The sight of the stones on the beach is another visual delight that I never tire of. The more I look at those stones, the more I see how unique and beautiful every single one is. And the more I want to take heaps of them home with me! It makes me feel both happy and sad to remember that my dad did this exact same thing with the beach and the stones. Once he bought me some stones back from one of his beach-visiting trips as he knows I use them in my practice work. Despite all our years of estrangement, our temporary reconciliation revealed that we both enjoyed solo trips to the sea and stealing stones from them! Something that makes me smile now even through my tears.

And now I feel a wave of grief coming through my system just as the waves in front of me are coming through on the sea. Except I don’t feel free to let my waves come through or crash into completion how they want to. Social conditioning means that while being sat in public, it feels unacceptable to start sobbing and snotting all over the place!

It was grief that made me book this break. I know that spontaneous, to-do-list free time is the best gift I can give myself in grief. A chance to not have to simply suck it up and carry on adulting, but to take time out to be still. To have space, stillness and silence so that whatever needs to come up and out, will.

In this case, grief, complicated grief. But it is still grief, of which I have a lot of experience. I know I need to create the space to go with it, rather than against it. To make space for it to arise without pushing it back down. There is a time to push it back down to prioritise the task at hand but if I constantly push it back down, it will constantly push harder to come back up. And I don’t have the energy to fight such a battle which is working on my behalf to release what is costly to keep in!

Anyway, the earlier beach based playtime that preceded my writing, was drawn to a close by my bladders need to be emptied.

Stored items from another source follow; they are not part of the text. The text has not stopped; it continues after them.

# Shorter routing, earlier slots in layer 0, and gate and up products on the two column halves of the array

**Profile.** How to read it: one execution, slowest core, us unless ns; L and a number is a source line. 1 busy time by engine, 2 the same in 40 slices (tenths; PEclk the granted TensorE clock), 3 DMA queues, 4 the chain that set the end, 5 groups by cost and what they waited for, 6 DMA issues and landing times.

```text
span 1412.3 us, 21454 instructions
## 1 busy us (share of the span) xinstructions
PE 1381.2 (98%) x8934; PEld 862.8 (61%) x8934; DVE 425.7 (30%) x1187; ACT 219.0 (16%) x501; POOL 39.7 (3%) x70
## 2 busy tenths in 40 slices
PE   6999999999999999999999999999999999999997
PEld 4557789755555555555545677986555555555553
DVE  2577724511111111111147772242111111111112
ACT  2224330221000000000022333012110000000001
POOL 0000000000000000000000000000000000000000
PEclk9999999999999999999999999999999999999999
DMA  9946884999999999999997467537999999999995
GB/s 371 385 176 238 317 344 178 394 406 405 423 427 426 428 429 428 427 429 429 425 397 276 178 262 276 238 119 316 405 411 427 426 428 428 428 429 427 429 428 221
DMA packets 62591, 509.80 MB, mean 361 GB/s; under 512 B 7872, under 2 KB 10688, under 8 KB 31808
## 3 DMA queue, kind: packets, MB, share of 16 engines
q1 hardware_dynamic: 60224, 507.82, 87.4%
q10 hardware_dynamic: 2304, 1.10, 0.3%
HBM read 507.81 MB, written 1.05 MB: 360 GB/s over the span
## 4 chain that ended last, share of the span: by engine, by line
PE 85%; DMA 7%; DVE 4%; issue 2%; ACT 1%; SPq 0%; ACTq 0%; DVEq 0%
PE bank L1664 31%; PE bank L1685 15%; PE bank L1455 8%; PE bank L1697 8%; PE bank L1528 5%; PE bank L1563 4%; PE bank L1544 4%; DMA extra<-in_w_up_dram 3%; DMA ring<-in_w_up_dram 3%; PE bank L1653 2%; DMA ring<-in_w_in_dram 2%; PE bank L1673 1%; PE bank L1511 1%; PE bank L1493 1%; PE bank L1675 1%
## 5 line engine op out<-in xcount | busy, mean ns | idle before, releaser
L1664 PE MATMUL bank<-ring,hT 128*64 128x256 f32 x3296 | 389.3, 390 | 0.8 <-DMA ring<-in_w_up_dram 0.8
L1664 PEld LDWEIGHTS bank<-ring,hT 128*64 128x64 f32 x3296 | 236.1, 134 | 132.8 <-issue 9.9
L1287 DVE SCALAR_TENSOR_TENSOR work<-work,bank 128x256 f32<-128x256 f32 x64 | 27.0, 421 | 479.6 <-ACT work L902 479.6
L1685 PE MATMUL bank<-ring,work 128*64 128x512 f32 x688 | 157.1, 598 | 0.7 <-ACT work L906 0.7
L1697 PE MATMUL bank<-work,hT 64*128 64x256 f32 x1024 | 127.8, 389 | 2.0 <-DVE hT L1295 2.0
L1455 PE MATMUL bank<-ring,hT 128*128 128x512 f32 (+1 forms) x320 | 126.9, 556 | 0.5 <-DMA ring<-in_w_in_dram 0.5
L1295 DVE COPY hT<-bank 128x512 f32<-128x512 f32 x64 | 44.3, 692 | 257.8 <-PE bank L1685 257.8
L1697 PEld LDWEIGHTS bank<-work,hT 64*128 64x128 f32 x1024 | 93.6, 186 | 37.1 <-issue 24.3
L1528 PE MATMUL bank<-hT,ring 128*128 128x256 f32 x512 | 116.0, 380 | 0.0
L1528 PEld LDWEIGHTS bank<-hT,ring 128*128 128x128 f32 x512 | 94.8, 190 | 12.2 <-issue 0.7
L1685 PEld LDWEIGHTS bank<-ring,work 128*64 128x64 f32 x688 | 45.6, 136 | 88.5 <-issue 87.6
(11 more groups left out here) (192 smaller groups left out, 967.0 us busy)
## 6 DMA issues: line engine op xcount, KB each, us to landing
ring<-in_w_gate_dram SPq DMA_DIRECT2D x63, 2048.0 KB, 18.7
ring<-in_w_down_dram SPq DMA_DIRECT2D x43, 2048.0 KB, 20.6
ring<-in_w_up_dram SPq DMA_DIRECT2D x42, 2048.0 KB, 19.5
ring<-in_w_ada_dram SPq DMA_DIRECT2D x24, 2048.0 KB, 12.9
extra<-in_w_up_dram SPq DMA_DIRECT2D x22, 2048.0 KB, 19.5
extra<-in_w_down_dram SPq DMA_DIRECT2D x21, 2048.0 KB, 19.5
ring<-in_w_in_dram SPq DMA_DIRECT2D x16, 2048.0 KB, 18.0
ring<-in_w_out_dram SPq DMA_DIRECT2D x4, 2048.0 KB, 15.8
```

Back to the favourite sea facing establishment. The biggest decision I had to make was whether to sit outside or inside. Eventually my love of being outside won out. I promised my love of indoor comforts that I’d return inside if it got too cold or uncomfortable. A fair compromise.

Today feels how weekend days used to feel as a child, like it’s lasting forever. Having got out of bed at 5.30am, it has lasted for seven hours so far with a further three in between me and accommodation check in. I’m starting to feel ready for my non-negotiable daily nap. Another coffee is buying me more time.

The menu in between me and entry to my accommodation, consists of a walk around the charity shop, possibly a run and maybe a read of the paper. Oh yes and a visit to the tatt filled souvenir shop, just because. Absolutely glorious!

How I love the bliss of the beach. Even with the presence of grief.